Самые известные русские писатели воспевали Украину. Все дети знали наизусть описания ее ночей, ее рек «чище серебра», ее безграничных степей и цветущих хуторов, утопающих в вишневых рощах.

«Ты знаешь край, где все обильем дышит?»

И я знала!

Я открывала этот мир восхищенным взглядом детства. Небо — такое высокое и чистое, это небо совсем маленького ребенка, который рассматривает его из своей колыбели, внимательно следя за легким полетом облаков. Игра солнца сквозь листву, светлые и темные пятна по земле — это тот мерцающий, зыбкий мир, в котором ребенок делает свои первые, неуверенные шаги.

От лета к лету, по мере того как росла, я понемногу открывала этот зачарованный край, который, как мне казалось, простирался в бесконечность.

Тенистые аллеи лучами разбегались во всех направлениях от овальной площадки в центре парка, множились в тропинках, сбегавших с холма к Донцу, к лесу, в поля… Главная аллея, усаженная густой сиренью, исчезала в рощах вишен, яблонь, груш…

Удивительно явственно предстают перед взором картины прошлого, когда прошлое запечатлено в сердце!

Там, у Донца, дом, вероятно, давно уже не существует. Но он живет еще в Бизерте на фотографиях в дубовых рамках, которые папа сам для меня сделал.

Для всех — это лишь фасад на пожелтевшем картоне, и только лишь одна я могу распахнуть двери и войти в этот дом.

Старомодная гостиная, красное дерево, темно-красный бархат. Застекленная дверь открывается в парк. Старинные портреты, секретер со множеством ящичков, пожелтевшие фотографии… Здесь еще живут воспоминания. Здесь и еще в рабочем кабинете дяди Мирона со стенами, заставленными полками юридических книг. Дядя Мирон — мировой судья. Он работает под строгим взором мрачного мужчины, чей портрет занимает почетное место. «Портрет неизвестного» — как пишут в музеях.

Узнаю ли я когда-нибудь, кто он был?

Может быть, это он покоится в глубине парка, там, где аллеи, теряясь в беспорядочно разросшемся кустарнике, упираются в деревянный забор с заколоченной калиткой над оврагом.

В этом отдаленном углу парка сохранились две одинокие могилы с надгробными плитами из черного мрамора с небольшим квадратным отверстием, плотно замкнутым заржавевшей створкой, отчего все здесь кажется еще таинственнее.

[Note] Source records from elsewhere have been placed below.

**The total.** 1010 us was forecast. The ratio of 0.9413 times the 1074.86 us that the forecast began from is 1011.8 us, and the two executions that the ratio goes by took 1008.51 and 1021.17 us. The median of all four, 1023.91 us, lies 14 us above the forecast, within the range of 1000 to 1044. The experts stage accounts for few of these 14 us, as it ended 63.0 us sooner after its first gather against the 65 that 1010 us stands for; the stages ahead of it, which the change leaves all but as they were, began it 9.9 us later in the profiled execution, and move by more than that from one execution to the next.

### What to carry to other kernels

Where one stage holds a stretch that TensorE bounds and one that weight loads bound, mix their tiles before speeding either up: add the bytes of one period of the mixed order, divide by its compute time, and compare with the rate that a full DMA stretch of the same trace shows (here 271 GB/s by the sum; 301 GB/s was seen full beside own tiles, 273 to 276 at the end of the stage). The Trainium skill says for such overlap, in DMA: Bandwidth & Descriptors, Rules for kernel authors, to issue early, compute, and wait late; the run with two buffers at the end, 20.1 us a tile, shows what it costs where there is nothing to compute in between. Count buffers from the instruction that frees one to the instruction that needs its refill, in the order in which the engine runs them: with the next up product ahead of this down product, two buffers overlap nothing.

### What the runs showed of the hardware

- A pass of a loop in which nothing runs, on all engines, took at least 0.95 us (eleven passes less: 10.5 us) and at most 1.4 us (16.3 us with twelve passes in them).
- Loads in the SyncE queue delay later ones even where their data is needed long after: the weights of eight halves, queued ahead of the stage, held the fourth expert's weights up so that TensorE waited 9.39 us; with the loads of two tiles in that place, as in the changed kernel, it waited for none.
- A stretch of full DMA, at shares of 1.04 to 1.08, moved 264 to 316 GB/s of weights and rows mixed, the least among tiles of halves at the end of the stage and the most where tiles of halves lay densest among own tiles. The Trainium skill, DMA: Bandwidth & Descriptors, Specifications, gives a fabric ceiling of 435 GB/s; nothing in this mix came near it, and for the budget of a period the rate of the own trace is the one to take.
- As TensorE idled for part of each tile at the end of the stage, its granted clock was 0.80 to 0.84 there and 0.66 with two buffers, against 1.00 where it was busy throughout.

Не помню, выгравированы ли имена на мраморе.

— Первые владельцы Рубежного, — как-то ответил папа на вопрос, кто здесь похоронен.

Почему я его не расспросила подробнее?

Навсегда вместе и вдали от всего покоится здесь супружеская пара, построившая этот дом, посадившая деревья, прожившая здесь, возможно, всю жизнь с конца XVIII до начала XIX века.

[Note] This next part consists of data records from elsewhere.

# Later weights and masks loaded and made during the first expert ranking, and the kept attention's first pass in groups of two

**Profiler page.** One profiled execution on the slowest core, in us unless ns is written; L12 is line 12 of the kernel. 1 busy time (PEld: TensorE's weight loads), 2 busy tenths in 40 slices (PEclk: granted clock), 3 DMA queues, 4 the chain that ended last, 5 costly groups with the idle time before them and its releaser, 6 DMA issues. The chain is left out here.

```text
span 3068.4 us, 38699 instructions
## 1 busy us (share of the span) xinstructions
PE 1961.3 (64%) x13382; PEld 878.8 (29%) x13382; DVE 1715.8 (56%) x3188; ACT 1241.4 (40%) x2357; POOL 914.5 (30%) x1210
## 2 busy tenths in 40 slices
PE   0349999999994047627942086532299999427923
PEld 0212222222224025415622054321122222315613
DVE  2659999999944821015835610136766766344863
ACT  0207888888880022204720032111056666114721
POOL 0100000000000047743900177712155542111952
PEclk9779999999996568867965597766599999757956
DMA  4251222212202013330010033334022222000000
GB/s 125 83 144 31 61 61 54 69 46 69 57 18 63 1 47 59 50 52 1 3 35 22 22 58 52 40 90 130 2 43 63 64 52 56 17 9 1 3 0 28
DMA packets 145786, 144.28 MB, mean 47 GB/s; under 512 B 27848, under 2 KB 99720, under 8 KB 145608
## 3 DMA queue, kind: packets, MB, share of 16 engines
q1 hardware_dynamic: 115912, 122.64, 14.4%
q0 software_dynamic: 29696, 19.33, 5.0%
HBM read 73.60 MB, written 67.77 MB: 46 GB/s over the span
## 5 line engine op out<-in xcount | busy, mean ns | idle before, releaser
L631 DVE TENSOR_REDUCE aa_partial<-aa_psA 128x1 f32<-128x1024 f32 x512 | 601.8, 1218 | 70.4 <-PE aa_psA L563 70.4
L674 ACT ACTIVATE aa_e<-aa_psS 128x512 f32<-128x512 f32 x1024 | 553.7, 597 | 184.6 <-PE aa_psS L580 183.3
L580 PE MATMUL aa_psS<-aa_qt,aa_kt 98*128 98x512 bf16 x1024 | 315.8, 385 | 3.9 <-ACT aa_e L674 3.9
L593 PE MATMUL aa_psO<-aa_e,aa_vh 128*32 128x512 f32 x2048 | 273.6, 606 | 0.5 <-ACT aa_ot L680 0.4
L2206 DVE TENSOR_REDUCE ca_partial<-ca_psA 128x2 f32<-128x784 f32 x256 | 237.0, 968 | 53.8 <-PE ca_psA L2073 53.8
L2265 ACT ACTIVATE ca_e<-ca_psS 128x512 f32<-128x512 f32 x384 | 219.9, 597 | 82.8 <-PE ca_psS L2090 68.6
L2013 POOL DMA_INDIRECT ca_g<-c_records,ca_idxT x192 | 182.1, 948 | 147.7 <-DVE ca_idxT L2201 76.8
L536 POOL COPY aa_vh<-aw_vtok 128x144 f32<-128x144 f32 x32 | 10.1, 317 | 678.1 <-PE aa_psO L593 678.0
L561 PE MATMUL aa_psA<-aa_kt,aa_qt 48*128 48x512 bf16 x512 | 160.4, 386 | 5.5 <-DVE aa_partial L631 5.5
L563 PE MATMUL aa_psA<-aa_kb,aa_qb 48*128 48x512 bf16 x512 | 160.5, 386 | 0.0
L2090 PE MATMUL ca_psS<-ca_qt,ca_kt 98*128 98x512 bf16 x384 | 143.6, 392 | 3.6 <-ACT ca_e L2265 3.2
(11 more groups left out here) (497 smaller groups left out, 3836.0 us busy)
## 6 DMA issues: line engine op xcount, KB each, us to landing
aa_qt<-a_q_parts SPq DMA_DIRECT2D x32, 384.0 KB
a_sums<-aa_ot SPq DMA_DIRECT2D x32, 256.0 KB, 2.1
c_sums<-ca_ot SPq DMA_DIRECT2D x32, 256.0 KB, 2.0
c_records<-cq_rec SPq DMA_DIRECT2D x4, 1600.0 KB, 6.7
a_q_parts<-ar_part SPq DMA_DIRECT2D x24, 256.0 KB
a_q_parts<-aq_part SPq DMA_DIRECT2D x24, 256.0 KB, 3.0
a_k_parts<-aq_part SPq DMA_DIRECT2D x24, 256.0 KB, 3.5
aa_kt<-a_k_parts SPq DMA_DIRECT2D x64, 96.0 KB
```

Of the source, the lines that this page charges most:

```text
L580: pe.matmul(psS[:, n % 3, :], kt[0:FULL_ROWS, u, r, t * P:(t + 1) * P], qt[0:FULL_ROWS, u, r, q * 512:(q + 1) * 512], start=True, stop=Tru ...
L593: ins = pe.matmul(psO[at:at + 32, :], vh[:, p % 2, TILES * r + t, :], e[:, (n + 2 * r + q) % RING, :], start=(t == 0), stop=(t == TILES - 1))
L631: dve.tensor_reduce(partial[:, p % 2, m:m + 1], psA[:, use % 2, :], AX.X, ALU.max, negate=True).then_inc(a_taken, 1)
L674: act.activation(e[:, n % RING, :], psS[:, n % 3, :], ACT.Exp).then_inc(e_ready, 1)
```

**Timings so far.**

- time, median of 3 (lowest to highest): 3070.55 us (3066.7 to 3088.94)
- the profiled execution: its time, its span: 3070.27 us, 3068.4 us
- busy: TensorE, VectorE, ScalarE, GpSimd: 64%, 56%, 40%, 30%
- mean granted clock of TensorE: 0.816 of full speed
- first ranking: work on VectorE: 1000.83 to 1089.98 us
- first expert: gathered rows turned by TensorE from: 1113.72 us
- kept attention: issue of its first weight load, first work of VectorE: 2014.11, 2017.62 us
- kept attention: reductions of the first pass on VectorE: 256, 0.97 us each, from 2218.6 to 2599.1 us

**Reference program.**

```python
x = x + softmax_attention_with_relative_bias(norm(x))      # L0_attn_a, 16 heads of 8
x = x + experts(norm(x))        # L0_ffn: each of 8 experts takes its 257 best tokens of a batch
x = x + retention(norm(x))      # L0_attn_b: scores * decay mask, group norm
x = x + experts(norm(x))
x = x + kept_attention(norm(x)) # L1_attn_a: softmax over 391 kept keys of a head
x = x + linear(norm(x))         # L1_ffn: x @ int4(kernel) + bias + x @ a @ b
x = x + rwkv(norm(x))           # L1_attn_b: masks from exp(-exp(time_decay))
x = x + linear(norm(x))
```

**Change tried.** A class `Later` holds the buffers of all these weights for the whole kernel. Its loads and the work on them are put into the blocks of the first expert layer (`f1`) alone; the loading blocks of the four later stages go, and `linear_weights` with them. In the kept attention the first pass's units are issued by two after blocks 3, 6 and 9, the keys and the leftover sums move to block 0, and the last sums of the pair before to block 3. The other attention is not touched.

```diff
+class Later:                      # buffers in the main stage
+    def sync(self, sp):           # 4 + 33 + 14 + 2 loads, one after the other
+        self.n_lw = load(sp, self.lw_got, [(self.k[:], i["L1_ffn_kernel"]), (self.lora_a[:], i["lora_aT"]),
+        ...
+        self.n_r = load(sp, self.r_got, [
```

Начало XIX века — это уже Наполеон, Отечественная война, эпоха «Войны и мира», времена Пушкина.

Сколько романтизма, сколько бурных переживаний…

Впрочем, в самом облике дома не было ничего от угрюмого замка. Одноэтажный, со множеством окон, он был распахнут свету и воздуху. Вдоль фасада узкая веранда, вся в цветах, и два крыльца с большими белыми колоннами. Сзади к дому прилегал парк, границ которого я так никогда и не узнала. Мне и сейчас видятся за окнами большой столовой качающиеся ветки молодых деревьев.

Жизнь в таких больших поместьях отличалась гостеприимством. В светлой, просторной столовой не было никакой мебели, кроме большого стола, за которым свободно размешалось до сорока гостей, и рояля, чтобы молодое поколение и поколение постарше могли потанцевать.

В летнее время все комнаты были заняты многочисленной родней и даже павильон в парке всегда был полон народу.

Совсем не помню, что было в нашей комнате, помню только, что под окном цвела сирень и в ней по вечерам пел соловей.

Однако я удивительно живо помню комнату бабушки, знаю даже по фотографии 1912 года, что старые обои с геометрическими фигурами и букетами цветов в медальонах были заменены новыми, светлыми, однотонными, на фоне которых выделялась яркая полотняная ткань занавесок и обивки кресел.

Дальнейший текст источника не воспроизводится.